41. Malam Panjang di Jakarta

5.8K 611 136
                                    

Hanif Abdurrauf Sjahbandi ⚽

Setelah menyanyikan lagu menghitung hari, aku kembali duduk di sebelah Defia. Kami yang awalnya diolok-olok karena memakai baju couple, kini karena laguku kami pun diolok-olok. Lagu tadi memang tidak berarti untuk siapapun, hanya persembahan untuk Pak Imam dan Istri yang sudah mengundang kami. Mau nyanyi yang lain juga tidak begitu ingat lirik dan chord gitarnya. Bisanya itu ya itu, tapi malah menjadi ranjau untukku sendiri.  Sebenarnya mau sampai kapan pernikahan ini hanyalah tertawaan orang lain?

Kembali ke hotel masih dengan godaan Bagas, dia itu kadang aku ragukan, dia sahabatku atau penonton bayaran kok doyan banget bersorak dan mentertawakan hidup orang.

Sejak tadi Defia pun hanya diam, di perjalanan dia sama sekali tidak mengatakan apapun, bahkan tidak memainkan ponsel seperti saat berangkat. Dia hanya memejamkan mata tapi tidak sepenuhnya tertidur. Buktinya sampai di hotel dia langsung turun tanpa dibangunkan. 

"Gas, gue tidur sama elo ya?" Pintaku menyamai langkahnya.

"Kagak!"

"Ayolah, Gas!"

"Lo punya istri masa' tidur sama gue?

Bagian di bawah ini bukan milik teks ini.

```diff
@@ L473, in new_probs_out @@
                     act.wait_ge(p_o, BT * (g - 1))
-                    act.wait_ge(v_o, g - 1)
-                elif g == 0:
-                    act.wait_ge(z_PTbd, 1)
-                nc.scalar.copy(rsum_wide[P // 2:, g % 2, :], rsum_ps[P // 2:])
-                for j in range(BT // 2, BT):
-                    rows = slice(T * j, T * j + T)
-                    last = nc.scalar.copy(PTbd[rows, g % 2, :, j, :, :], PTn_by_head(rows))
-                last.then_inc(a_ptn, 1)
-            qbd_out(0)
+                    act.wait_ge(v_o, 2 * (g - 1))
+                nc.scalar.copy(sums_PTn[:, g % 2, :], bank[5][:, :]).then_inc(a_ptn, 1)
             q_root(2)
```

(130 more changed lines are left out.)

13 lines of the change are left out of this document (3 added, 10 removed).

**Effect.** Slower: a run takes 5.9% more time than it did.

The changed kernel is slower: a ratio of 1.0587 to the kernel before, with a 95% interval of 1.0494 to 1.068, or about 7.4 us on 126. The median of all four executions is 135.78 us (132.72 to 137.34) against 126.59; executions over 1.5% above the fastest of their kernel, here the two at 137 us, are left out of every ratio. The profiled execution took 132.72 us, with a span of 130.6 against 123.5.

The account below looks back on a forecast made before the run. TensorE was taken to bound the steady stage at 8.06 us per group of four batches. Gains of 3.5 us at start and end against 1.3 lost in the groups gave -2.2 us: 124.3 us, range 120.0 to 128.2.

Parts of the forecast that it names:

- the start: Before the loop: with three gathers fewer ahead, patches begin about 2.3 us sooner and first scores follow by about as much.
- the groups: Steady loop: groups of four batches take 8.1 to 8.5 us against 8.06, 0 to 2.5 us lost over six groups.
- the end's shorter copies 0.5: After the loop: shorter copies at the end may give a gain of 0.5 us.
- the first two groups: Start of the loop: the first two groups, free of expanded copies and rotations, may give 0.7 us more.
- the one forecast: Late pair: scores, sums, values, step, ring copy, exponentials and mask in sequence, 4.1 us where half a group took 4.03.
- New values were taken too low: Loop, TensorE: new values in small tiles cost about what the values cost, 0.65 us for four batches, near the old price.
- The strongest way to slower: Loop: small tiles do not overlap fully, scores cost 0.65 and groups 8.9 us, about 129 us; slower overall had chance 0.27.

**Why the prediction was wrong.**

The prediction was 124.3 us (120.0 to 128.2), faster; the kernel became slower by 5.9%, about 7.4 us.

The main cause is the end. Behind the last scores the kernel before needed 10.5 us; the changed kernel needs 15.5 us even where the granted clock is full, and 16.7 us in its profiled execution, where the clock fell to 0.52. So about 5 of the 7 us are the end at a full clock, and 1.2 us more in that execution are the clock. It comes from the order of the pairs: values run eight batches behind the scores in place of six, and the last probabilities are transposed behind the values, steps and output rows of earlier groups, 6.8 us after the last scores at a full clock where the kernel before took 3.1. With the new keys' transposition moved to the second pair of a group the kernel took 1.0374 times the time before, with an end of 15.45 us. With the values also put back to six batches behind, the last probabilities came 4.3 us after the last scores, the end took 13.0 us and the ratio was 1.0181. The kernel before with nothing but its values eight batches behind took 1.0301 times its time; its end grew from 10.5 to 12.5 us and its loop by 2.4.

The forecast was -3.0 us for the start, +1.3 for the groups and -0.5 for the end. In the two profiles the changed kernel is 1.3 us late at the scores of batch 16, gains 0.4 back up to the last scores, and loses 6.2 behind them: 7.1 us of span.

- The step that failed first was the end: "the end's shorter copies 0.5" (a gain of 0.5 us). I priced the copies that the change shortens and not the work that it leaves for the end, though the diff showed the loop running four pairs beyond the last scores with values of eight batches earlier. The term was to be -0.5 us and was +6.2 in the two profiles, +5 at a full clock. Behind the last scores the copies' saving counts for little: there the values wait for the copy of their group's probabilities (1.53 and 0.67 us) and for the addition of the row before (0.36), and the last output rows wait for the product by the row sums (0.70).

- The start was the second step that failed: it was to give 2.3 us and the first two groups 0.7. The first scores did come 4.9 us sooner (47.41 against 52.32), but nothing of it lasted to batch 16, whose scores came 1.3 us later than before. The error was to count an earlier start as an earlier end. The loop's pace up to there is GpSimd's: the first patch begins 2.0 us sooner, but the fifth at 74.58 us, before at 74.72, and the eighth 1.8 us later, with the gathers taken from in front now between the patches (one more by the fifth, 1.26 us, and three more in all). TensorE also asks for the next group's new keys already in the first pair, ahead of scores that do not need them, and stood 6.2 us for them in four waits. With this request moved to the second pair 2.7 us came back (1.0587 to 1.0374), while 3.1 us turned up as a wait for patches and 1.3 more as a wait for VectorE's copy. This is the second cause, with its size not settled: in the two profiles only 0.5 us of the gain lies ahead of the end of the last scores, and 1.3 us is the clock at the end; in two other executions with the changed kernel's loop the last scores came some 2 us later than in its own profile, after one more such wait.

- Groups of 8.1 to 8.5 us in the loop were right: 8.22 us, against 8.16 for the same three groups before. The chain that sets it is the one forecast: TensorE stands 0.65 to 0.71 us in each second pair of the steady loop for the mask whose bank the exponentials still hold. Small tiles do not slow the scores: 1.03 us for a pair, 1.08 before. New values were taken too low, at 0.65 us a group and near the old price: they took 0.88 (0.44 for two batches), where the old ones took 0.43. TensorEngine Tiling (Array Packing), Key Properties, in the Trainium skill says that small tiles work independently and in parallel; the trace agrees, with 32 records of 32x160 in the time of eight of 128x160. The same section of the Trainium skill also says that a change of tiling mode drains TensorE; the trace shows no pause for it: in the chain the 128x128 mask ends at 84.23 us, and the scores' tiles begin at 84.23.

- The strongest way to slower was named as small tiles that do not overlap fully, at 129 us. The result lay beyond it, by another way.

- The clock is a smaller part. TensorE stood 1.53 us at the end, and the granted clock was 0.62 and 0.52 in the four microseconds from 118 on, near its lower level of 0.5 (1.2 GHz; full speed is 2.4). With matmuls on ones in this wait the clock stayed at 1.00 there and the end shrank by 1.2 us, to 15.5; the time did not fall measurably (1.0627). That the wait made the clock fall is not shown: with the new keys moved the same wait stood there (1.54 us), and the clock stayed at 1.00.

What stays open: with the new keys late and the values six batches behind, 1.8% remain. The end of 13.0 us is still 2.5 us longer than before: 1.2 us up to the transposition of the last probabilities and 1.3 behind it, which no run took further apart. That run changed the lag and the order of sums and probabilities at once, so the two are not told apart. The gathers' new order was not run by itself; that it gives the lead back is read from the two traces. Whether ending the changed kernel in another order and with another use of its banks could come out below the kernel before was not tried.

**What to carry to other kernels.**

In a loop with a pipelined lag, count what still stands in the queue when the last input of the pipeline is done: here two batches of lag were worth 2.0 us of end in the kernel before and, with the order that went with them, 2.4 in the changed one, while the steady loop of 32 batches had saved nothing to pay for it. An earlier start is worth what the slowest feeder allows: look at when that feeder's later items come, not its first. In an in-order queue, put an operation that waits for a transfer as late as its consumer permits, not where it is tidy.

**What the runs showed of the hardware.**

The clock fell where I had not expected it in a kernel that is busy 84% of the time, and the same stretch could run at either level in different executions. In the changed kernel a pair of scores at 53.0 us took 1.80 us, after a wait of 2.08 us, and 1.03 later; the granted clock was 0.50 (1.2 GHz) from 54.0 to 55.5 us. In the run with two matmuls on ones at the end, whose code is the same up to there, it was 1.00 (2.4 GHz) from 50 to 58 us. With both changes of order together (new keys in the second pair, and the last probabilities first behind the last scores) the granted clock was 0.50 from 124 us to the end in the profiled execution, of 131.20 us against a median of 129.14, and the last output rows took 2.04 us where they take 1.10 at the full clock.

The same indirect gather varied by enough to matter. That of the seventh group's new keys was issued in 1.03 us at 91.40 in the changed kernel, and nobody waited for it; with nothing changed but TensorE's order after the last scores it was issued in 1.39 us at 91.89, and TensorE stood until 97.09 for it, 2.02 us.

Apa kata orang, Nif?"

"Nggak masalah lah, ayolah."

"Enggak, tidur sama istri lo!"

"Ayolah, Gas," rengekku.

Bagas langsung menoyor kepalaku. "Gue sebagai sahabat lo di sini, gue mau lo berlaku seperti suami pada umumnya. Lo harus melindungi istri lo, kasih nafkah dia, lo harus bertanggung jawab semua tentang dia dan termasuk menutup aib rumah tangga yang juga aib istri lo!"

Aku menghentikan langkahku karena ucapan Bagas.

"Gue emang sering ngetawain lo, tapi gue tetep mau yang terbaik buat elo, Nif. Lo sahabat gue, gue nggak mau lo lewat jalan yang salah. Walaupun lo ditertawakan Pak Jokowi juga, lo harus tetap berada di jalan yang benar. Lo harus jadi suami yang baik, lo harus belajar bareng sama istri lo sekarang. Kalau lo nggak bisa, lo datang ke pengadilan besok, lo ceraiin istri lo! Kelar!" Tekannya membuatku hanya bisa menelan ludah. "Semua terserah lo, mau denger apa kata sahabat lo atau lo mau terus-menerus jadi anak kecil yang sudah harus jadi kepala keluarga!"

Bagas langsung masuk ke dalam kamar, pintunya ditutup sekian detik tapi dibuka lagi. Padahal aku dan Defia masih mematung di depan kamarnya.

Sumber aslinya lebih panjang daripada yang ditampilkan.